Celebrating Swaim

A rare tour of Tucson architect Bob Swaim's home is a highlight of Tucson Modernism Week

In 1972, architect Bob Swaim designed a townhouse development in an old pecan orchard on East Glenn Street near the Rillito River.

It would have been cheap, easy and perfectly legal for Swaim to fell the trees on the land. But he didn't. Instead, he saved as many as possible and incorporated them into his design. More than 40 years later, their leafy boughs still shade the houses; the walking paths in between are leafy bowers.

Preserving the vegetation was not the only thing Swaim did to counteract the harsh desert climate. He situated the houses on a north- south axis, sparing them from the sun's heat from the east in the mornings and from the west in the afternoons. And though he built the houses of modern concrete, he gave a nod to the desert's building traditions by using concrete blocks in the shape of adobe bricks.

The modest – and radical – Orchard River Townhomes won the designation of Tucson Architectural Landmark in 1999, in a contest co-sponsored by the School of Architecture and the Tucson Weekly. The complex made the Modern 50 list of the Modern Architecture Preservation Project (MAPP) as one of "50 exceptionally significant examples of mid-century modern architecture in Tucson."

Swaim, now 84 years old, is being feted during Tucson Modernism Week. The festival of architectural tours, events, movies and lectures celebrating all things mid-century modern, kicks off Friday and continues through Saturday, Oct. 11. Swain will give a free lecture about his 1960s and '70s buildings next Thursday, Oct. 9. This Sunday on the Home Tour he will open his own much-photographed home to the public for the first time.

"Swaim designed some truly unique and distinctive buildings in Tucson," says architect Chris Evans of MAAP. Swaim's house is one of them: it's made of concrete, cast into repeating eight-foot modules.

Modernism Week honors the exuberance and playfulness of Tucson's own mid-century modern movement. A bus tour on Saturday guides visitors down Miracle Mile's neon highway, where old-timey vernacular motels still sizzle with brightly colored signs. An exhibition showcases the prized furniture of the era, while displaying the joyous brightly colored street-smart abstractions of Jeffrey Jonczyk, a painter of today whose work meshes with the spirit of mid-century.

Staged by the Tucson Historic Preservation Foundation, the week of events also have their serious side, and take a look at what architecture can do to improve human life in a city. Swaim could be just as playful as any of his contemporaries—witness the upside-down pyramid bank building he created for Western Savings and Loan at Wilmot and Speedway. But he also made public buildings that benefit the community.
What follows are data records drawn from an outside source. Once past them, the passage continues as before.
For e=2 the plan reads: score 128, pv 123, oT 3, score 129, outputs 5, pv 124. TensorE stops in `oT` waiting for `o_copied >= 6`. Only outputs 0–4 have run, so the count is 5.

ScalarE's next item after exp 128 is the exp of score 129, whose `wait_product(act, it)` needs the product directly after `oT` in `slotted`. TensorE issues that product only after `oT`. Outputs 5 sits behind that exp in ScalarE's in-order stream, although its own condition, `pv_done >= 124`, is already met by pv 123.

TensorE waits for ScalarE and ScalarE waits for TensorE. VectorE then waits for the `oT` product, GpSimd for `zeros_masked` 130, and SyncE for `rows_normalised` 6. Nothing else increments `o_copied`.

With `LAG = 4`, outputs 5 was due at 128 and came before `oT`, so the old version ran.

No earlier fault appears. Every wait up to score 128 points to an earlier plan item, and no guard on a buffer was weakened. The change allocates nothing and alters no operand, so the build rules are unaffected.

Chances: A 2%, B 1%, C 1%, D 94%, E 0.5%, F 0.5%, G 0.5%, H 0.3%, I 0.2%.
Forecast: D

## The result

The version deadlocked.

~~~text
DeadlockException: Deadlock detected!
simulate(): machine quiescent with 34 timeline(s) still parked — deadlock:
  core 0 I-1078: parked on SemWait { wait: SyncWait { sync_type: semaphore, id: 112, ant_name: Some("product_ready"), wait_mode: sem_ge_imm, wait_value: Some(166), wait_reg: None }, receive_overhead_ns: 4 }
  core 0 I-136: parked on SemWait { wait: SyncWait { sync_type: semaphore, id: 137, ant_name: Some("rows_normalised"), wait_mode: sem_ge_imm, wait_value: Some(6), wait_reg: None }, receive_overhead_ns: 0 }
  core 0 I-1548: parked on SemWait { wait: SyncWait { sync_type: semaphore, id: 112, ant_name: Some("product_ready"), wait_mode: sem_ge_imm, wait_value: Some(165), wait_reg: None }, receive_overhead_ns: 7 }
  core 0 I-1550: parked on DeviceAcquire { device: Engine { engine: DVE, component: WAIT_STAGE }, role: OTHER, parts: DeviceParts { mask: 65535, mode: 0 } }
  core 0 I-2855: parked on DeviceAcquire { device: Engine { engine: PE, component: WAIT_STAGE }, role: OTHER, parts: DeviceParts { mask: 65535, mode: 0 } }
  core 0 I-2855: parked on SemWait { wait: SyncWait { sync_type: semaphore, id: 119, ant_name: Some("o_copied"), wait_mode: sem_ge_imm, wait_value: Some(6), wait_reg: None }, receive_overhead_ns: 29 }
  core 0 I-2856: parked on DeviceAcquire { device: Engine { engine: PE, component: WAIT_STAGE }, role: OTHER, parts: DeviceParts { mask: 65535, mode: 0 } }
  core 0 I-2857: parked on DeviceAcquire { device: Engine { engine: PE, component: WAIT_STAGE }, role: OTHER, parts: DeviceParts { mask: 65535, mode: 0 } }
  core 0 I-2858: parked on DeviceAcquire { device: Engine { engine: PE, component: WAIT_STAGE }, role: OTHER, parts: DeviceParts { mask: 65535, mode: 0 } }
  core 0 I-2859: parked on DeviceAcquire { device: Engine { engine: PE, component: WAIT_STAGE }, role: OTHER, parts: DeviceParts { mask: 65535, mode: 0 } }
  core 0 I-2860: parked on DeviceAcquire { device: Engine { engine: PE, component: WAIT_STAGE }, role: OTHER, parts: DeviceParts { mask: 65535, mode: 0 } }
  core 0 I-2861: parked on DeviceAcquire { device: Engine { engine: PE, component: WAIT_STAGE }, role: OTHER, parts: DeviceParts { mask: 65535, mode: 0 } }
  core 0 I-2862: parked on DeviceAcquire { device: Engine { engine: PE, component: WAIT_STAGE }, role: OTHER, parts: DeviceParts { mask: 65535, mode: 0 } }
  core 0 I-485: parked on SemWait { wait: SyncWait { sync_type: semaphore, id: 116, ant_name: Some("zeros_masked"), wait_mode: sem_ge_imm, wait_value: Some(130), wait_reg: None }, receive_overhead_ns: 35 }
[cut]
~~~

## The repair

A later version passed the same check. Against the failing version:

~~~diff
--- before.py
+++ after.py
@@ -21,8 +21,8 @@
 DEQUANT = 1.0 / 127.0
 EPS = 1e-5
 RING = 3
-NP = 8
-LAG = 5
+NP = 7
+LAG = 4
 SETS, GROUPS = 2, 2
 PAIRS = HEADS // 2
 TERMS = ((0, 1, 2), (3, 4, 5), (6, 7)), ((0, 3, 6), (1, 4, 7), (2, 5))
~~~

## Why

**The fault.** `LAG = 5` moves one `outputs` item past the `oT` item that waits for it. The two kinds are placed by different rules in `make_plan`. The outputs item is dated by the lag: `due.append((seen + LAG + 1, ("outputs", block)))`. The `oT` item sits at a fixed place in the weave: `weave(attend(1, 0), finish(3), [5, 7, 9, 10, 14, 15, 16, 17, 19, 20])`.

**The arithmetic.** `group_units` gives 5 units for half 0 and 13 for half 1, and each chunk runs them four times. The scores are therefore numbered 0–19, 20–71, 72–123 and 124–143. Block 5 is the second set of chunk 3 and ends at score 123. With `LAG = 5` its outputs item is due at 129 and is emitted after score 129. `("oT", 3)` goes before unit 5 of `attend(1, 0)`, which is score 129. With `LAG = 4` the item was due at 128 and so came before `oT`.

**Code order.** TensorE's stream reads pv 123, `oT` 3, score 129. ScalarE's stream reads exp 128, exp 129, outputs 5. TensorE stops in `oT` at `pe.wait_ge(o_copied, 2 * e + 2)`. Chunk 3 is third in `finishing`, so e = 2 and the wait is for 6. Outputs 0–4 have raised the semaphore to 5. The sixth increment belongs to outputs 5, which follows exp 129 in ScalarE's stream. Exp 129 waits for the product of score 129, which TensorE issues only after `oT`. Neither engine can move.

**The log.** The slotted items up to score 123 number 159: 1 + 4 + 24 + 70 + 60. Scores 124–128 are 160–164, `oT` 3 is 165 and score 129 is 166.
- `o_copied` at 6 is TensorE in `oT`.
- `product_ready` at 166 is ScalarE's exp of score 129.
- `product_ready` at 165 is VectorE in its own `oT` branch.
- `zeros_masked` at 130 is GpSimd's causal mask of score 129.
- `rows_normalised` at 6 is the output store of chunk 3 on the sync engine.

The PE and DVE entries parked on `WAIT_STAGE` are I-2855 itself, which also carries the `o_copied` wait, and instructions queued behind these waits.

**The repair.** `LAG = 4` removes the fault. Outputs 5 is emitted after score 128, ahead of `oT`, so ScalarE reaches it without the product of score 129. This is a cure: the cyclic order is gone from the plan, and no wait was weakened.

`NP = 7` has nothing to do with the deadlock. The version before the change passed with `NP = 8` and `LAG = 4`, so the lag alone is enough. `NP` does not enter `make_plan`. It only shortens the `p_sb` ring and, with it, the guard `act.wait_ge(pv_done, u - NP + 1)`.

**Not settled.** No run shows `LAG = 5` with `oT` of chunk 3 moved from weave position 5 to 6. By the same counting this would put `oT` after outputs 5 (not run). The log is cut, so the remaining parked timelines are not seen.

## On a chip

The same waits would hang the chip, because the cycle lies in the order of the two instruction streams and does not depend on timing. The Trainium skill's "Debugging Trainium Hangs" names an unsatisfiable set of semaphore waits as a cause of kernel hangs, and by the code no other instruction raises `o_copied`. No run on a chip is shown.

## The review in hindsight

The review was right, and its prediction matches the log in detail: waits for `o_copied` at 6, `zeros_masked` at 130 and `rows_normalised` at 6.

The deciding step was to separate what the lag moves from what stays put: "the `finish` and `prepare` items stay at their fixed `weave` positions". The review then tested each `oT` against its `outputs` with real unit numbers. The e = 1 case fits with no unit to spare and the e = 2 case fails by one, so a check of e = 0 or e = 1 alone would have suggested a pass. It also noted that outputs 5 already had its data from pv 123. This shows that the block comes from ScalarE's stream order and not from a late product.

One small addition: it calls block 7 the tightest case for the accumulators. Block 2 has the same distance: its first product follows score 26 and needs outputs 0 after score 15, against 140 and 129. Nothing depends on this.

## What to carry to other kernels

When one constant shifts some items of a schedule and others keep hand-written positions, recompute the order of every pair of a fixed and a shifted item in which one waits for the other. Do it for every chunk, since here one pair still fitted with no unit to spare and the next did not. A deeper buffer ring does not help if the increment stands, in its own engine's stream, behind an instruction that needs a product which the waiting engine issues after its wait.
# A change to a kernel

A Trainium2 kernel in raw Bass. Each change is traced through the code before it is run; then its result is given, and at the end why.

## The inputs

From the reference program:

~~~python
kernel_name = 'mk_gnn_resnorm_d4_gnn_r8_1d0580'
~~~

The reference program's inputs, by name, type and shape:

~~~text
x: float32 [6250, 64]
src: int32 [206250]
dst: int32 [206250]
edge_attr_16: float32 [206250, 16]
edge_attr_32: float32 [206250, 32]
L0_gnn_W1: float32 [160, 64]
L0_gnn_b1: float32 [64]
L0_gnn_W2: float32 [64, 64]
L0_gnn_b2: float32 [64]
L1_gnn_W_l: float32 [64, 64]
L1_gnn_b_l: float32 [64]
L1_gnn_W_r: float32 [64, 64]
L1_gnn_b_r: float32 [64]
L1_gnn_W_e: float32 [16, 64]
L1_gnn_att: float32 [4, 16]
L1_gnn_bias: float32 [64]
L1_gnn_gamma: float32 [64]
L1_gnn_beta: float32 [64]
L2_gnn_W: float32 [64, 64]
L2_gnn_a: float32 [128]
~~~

His El Rio Neighborhood Center on West Speedway continues as a hub of activity and services in a poor part of town, and his preservation of nature at the expense of greater profit still stands a model of architectural responsibility.

Swaim's firm is still going, led by his son Phil, and Bob Swaim is highly regarded in the Old Pueblo architectural community. He did not achieve quite the fame of some of Tucson's great architectural modernists, among them Nicholas Sakellar, Arthur Brown and Judith Chaffee. But the late great Chaffee, champion of sensible design in the desert, paid him the ultimate compliment: She made her home in Swaim's Orchard River Townhomes.